● RECORDS FOR THIS EXERCISE
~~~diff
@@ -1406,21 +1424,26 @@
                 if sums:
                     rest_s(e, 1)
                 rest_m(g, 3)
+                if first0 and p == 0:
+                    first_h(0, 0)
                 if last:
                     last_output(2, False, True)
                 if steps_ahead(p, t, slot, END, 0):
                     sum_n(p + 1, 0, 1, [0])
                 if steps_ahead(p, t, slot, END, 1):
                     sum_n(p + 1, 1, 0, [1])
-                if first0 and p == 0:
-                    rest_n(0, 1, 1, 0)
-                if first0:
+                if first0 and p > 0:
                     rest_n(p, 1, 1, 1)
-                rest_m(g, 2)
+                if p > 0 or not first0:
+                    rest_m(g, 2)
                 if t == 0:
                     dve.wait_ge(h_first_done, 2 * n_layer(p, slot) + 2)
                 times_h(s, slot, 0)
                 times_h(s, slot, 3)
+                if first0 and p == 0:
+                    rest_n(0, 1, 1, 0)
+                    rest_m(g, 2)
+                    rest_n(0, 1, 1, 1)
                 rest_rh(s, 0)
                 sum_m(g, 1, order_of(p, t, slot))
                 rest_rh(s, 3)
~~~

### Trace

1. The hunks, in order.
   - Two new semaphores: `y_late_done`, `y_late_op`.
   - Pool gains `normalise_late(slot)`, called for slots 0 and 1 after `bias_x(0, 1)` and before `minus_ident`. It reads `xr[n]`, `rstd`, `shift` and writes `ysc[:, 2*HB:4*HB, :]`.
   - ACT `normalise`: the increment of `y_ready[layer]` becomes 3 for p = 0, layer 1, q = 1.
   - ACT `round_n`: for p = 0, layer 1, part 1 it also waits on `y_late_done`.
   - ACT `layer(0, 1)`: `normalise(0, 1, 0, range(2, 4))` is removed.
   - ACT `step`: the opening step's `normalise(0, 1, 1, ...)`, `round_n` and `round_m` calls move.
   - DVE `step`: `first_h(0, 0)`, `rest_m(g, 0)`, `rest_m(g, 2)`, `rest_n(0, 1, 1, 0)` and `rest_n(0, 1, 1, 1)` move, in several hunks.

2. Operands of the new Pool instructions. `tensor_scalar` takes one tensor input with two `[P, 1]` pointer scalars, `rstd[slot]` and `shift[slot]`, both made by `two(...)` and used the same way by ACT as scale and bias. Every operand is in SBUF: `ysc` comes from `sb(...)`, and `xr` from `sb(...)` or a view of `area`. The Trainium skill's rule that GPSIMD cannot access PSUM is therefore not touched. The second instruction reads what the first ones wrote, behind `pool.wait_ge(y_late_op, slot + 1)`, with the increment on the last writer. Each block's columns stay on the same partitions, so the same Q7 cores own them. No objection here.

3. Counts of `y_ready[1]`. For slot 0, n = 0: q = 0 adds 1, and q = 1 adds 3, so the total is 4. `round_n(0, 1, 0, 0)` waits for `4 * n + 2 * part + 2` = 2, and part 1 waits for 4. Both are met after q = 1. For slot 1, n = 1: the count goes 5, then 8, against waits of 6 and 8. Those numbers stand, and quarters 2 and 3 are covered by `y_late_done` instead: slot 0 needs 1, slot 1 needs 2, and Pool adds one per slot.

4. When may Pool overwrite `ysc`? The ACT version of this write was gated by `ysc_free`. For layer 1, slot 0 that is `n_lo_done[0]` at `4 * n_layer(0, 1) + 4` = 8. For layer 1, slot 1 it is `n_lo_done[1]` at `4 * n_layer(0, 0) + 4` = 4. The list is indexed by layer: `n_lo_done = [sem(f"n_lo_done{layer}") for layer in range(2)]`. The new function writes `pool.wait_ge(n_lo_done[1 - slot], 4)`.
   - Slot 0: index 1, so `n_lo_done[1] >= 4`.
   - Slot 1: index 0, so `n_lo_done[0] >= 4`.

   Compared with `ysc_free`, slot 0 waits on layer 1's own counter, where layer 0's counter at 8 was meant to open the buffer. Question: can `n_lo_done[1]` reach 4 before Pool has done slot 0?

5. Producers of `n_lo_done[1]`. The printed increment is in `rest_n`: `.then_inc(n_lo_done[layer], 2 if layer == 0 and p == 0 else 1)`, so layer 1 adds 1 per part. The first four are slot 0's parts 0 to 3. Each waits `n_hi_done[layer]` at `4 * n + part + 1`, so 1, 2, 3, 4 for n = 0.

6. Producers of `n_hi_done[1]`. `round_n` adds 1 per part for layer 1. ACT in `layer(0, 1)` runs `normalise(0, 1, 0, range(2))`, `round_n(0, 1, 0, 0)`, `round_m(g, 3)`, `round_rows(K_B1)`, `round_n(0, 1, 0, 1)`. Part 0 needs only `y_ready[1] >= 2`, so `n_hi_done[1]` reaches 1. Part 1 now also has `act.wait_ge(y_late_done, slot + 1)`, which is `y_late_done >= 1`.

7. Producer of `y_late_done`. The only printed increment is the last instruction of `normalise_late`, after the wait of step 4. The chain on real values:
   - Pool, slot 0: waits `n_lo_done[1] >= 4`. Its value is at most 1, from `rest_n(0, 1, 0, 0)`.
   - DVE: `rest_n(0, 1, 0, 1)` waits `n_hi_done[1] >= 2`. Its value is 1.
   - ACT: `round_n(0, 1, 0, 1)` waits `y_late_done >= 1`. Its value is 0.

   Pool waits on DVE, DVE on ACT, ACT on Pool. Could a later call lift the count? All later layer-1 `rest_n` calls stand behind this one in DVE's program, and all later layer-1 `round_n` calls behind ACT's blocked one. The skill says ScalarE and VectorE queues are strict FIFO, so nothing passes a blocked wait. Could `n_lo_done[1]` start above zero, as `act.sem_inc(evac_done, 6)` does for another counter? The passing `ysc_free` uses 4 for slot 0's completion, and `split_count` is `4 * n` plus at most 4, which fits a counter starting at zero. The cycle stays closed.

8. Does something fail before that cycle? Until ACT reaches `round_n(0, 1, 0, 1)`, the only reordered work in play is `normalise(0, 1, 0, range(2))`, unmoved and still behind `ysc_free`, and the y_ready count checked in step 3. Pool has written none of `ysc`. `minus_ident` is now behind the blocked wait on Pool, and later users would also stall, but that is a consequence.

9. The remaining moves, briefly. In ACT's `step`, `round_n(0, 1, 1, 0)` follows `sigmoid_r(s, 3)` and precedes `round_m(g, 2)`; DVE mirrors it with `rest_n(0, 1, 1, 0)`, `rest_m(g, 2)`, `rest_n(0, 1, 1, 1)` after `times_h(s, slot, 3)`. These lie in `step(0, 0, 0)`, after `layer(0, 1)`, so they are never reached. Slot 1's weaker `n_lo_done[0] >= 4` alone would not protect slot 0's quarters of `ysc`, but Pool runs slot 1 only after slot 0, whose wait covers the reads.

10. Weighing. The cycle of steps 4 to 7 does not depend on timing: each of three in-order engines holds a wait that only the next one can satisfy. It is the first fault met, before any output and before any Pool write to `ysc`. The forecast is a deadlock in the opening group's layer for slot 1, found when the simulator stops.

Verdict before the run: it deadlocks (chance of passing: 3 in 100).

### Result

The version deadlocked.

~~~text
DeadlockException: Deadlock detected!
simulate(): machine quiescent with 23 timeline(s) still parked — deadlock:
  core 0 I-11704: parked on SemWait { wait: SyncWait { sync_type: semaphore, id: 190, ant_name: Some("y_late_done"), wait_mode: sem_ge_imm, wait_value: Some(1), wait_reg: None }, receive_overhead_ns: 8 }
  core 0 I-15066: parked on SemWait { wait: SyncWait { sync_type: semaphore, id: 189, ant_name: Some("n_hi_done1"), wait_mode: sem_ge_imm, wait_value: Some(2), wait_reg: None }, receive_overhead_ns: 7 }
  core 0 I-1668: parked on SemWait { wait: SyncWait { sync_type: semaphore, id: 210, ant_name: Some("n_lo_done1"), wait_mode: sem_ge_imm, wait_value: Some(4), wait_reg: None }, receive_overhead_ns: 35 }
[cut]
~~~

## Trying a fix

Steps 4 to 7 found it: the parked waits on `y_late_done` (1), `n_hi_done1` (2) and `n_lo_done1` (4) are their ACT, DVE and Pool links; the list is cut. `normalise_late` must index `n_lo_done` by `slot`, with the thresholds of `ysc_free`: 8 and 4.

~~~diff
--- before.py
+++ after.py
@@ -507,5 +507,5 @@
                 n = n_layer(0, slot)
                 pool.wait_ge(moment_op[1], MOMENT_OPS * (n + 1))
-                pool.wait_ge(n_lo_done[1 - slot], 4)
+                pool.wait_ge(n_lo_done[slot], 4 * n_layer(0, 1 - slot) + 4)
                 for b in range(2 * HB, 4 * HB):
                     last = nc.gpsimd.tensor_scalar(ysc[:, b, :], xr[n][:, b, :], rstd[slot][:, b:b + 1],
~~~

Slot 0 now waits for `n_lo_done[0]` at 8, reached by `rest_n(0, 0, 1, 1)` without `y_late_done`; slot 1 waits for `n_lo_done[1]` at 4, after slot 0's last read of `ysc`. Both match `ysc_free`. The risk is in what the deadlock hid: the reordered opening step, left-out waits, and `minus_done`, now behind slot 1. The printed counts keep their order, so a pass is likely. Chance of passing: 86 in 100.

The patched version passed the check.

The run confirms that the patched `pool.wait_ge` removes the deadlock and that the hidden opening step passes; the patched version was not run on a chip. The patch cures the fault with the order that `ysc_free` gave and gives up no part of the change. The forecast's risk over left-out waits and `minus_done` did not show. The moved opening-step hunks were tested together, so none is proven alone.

● BRIEF
Could you show every line of the listing that holds the string "reads"?

● EXERCISE ANSWER
   - Pool gains `normalise_late(slot)`, called for slots 0 and 1 after `bias_x(0, 1)` and before `minus_ident`. It reads `xr[n]`, `rstd`, `shift` and writes `ysc[:, 2*HB:4*HB, :]`.
2. Operands of the new Pool instructions. `tensor_scalar` takes one tensor input with two `[P, 1]` pointer scalars, `rstd[slot]` and `shift[slot]`, both made by `two(...)` and used the same way by ACT as scale and bias. Every operand is in SBUF: `ysc` comes from `sb(...)`, and `xr` from `sb(...)` or a view of `area`. The Trainium skill's rule that GPSIMD cannot access PSUM is therefore not touched. The second instruction reads what the first ones wrote, behind `pool.wait_ge(y_late_op, slot + 1)`, with the increment on the last writer. Each block's columns stay on the same partitions, so the same Q7 cores own them. No objection here.
9. The remaining moves, briefly. In ACT's `step`, `round_n(0, 1, 1, 0)` follows `sigmoid_r(s, 3)` and precedes `round_m(g, 2)`; DVE mirrors it with `rest_n(0, 1, 1, 0)`, `rest_m(g, 2)`, `rest_n(0, 1, 1, 1)` after `times_h(s, slot, 3)`. These lie in `step(0, 0, 0)`, after `layer(0, 1)`, so they are never reached. Slot 1's weaker `n_lo_done[0] >= 4` alone would not protect slot 0's quarters of `ysc`, but Pool runs slot 1 only after slot 0, whose wait covers the reads.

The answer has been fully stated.